[What to produce]:
Report how many lines in the records hold the string "normalise"; give the number and nothing else.
····················
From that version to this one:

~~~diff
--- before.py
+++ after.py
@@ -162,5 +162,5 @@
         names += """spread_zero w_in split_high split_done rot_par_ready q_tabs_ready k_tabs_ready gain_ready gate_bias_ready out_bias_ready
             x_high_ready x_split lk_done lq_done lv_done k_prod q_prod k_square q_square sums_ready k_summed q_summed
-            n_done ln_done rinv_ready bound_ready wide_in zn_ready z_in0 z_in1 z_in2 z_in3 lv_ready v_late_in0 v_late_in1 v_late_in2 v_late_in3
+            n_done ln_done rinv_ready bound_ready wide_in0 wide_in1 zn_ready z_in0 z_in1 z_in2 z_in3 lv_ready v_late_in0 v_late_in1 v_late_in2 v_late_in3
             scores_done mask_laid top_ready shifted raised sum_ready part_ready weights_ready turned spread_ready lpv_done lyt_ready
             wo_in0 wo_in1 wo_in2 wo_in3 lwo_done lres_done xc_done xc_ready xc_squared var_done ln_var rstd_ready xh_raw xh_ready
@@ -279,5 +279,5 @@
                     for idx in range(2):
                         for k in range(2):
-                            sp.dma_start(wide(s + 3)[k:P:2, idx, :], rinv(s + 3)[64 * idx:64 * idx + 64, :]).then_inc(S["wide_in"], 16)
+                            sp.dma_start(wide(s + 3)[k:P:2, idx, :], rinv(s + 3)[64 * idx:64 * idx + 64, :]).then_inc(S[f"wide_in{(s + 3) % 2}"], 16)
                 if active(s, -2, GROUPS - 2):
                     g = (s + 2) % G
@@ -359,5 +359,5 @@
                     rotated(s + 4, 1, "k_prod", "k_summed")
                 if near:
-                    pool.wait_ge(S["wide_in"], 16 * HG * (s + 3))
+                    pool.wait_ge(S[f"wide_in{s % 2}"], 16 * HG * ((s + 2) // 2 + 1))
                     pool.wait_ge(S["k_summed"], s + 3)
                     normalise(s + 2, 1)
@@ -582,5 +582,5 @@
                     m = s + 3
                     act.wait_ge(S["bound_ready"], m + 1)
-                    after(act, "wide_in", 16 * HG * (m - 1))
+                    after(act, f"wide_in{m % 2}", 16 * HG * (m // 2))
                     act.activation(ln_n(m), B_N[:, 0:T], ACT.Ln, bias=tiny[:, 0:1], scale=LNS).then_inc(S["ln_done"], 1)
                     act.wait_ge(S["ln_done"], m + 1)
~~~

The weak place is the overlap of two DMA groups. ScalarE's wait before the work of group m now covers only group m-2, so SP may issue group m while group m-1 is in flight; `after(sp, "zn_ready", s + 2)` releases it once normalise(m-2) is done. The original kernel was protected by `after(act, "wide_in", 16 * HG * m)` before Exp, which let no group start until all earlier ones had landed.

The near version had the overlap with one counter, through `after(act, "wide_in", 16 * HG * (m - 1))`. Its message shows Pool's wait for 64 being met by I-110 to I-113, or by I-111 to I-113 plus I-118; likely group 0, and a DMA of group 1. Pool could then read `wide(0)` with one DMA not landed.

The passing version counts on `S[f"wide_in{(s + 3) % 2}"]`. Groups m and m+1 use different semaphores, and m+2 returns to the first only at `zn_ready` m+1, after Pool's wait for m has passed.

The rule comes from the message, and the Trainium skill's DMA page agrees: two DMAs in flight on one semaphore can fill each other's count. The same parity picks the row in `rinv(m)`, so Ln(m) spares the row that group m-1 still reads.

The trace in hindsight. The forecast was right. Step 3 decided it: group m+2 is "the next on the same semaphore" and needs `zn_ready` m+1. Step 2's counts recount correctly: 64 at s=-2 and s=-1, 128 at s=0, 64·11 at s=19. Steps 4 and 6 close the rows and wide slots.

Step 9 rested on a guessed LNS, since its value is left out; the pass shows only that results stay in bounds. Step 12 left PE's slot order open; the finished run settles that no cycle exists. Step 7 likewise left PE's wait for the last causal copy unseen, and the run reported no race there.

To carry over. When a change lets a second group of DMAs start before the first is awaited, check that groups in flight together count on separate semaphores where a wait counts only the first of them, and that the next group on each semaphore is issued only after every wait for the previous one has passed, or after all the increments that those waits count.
····················
[Solution below]:
2